На другой день немцы, собрав все имевшиеся в распоряжении силы, устроили карательную экспедицию, которая не обнаружила ничего, кроме остатков лагеря. Когда она вернулась на базу, даль уже содрогалась от грома артиллерии. Тем временем в тесном вестибюле маленькой горной церкви, километрах в двадцати пяти к западу, Валь ди Сарат дружески беседовал с принцем.
— Если не ответите на мои вопросы удовлетворительно, мне ничего не останется, как вывести вас и расстрелять.
Принц так часто думал о неизбежности расстрела, что чуть ли не с облегчением услышал эту произнесенную спокойно, бесстрастно жуткую угрозу. Появилась почва для дискуссии.
— Вы бы не расстреляли меня в церкви, — услышал он собственный голос.
— Нет, я бы вас вывел, — ответил Валь ди Сарат, — хотя в подобных делах всякое представление о моральных критериях уничтожено. Вчера ваши солдаты сожгли церковь в Сан-Рокко, так что нелепо полагать, будто ваша смерть в церкви явилась бы таким уж святотатством. К тому же, — он указал на каменные плиты в нефе, — вы оказались бы в хорошей компании. Там уже лежат четверо или пятеро покойников.
Принц счел эту шутку безвкусной и сказал об этом. Валь ди Сарат высказал мнение, что вся война была весьма безвкусной, и что лично он не настолько тщеславен, дабы полагать, будто может улучшить ее характер одним благородным поступком.

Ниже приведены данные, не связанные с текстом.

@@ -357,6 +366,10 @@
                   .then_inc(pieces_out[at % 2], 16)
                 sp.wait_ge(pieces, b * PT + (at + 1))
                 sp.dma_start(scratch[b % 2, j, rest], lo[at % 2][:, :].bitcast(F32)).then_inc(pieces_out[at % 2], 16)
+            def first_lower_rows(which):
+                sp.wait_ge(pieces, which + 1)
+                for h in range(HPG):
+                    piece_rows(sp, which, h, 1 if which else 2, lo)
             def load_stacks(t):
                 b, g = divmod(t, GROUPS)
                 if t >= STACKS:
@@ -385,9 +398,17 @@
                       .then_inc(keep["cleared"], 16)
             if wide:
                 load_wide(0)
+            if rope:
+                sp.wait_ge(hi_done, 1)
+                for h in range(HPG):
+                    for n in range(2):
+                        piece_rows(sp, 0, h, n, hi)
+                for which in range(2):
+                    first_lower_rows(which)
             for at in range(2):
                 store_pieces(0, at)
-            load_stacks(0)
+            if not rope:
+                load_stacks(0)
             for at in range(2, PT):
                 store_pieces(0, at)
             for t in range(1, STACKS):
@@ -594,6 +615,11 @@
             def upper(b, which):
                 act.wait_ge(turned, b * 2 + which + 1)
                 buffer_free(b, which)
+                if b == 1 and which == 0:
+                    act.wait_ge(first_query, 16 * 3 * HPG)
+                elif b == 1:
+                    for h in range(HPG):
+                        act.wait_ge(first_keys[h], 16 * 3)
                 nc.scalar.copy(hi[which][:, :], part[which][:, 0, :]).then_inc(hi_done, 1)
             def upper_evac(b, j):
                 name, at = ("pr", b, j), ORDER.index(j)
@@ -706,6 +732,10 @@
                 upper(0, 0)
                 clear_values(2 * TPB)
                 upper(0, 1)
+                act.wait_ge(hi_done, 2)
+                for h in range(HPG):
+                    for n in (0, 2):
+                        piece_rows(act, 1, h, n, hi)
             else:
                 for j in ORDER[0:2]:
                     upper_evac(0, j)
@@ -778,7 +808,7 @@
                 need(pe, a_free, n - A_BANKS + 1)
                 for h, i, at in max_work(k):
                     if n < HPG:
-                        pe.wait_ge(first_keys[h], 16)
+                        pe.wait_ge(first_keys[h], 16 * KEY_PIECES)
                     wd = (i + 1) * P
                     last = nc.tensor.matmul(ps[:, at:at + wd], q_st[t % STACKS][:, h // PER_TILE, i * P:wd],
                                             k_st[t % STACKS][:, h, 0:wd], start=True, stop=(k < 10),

— Каким, например? — спросил принц.
— Например, пристойно расстреляв вас за стенами церкви, — ответил Валь ди Сарат.
— Чего вы хотите от меня? — спросил принц, похолодевший от этого легкомыслия.
— Название вашей части.
— Сто восьмой пехотный полк, военный округ Дармштадт.
Валь ди Сарат записал.
— Теперь сведения об этом Винтершильде.
— Откуда вы знаете его фамилию?
Валь ди Сарат рассказал об их турнире, в меру приукрасив подробности.

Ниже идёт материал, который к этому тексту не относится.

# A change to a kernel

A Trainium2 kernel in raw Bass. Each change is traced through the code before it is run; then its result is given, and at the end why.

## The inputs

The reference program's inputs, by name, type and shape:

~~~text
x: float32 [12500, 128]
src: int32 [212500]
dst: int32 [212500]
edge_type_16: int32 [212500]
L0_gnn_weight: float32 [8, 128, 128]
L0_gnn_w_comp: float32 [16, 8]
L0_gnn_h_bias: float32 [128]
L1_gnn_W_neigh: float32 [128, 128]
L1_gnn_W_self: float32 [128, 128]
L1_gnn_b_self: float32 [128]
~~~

— Нет нужды говорить вам, что он фанатичный нацист, — сказал принц.
— Или фанатичный немец?
— Вам не оскорбить меня этими словами. Я австриец и непримиримый противник прусского духа. Винтершильду около двадцати четырех лет, родом он, по-моему, из Лангензальцы, городка в Тюрингии, очень неприятный тип — я почти ничего не знаю о нем. Помнится, он как-то сказал, что, когда принял боевое крещение, был вынужден изнасиловать женщину в какой-то деревне.

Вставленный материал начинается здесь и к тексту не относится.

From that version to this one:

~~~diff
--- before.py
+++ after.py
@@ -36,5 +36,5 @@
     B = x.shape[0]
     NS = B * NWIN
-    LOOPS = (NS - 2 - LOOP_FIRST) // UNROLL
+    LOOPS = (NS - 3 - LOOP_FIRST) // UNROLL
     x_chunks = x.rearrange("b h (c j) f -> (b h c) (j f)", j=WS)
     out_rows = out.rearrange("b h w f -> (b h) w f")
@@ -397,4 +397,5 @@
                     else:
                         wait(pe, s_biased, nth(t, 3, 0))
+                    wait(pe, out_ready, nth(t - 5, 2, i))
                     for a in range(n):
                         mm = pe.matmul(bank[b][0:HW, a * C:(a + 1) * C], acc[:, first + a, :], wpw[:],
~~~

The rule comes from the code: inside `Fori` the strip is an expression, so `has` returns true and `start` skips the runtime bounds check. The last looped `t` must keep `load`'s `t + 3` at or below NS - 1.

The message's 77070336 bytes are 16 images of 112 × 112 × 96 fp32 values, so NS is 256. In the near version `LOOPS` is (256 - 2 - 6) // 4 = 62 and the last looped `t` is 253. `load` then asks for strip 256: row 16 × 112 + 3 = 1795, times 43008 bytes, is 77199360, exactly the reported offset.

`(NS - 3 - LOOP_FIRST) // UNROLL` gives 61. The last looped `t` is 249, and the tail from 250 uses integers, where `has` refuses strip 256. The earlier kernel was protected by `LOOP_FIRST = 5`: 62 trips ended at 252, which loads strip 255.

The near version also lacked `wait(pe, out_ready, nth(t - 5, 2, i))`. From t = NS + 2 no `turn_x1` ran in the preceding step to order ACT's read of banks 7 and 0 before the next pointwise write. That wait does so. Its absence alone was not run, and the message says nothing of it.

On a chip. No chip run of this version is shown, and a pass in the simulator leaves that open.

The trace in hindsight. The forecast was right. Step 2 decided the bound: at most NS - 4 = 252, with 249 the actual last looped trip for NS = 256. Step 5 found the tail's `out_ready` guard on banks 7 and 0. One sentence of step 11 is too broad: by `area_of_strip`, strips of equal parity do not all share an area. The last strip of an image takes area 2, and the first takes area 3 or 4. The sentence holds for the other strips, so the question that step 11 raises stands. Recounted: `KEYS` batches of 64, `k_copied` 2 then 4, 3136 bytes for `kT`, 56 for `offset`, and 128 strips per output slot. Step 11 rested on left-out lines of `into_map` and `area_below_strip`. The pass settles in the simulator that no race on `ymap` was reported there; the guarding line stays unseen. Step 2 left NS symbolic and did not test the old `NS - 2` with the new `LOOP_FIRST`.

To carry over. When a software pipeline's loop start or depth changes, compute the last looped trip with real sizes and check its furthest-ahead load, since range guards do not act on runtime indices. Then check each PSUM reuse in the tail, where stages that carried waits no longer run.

— Вынужден? — засмеялся Валь ди Сарат. — Чем? Esprit de corps?[42]
На лице принца появилось уязвленное выражение.
— Прошу прощенья за очередную безвкусицу, — сказал Валь ди Сарат, стараясь выглядеть серьезным. — Продолжайте.
— Он поведал мне о том случае, — снова заговорил принц, — и сказал, что, как ни отвратительно было ему собственное поведение, впоследствии оно возвысило его в собственных глазах. Это довольно трагично, если только в наше время есть еще что-то трагичное. Он сказал — я убежден, совершенно искренне, — что после этого никогда не женится. Чувствовал себя в определенном смысле нечистым — как ни парадоксально, у таких людей есть нечто абсурдно нравственное, даже пуританское. Но при всем своем пуританстве он прежде всего солдат. Помню, как он шутливо сказал, что любовью для него будет то, что можно купить за деньги.
— Шутливо?
— Да, но это была не шутка.
Валь ди Сарат записал еще кое-что и заметил необычно спокойным, сочувственным тоном:
— Вы совершенно правы, это довольно трагично, для итальянца весьма трагично. Теперь назовите фамилии других офицеров.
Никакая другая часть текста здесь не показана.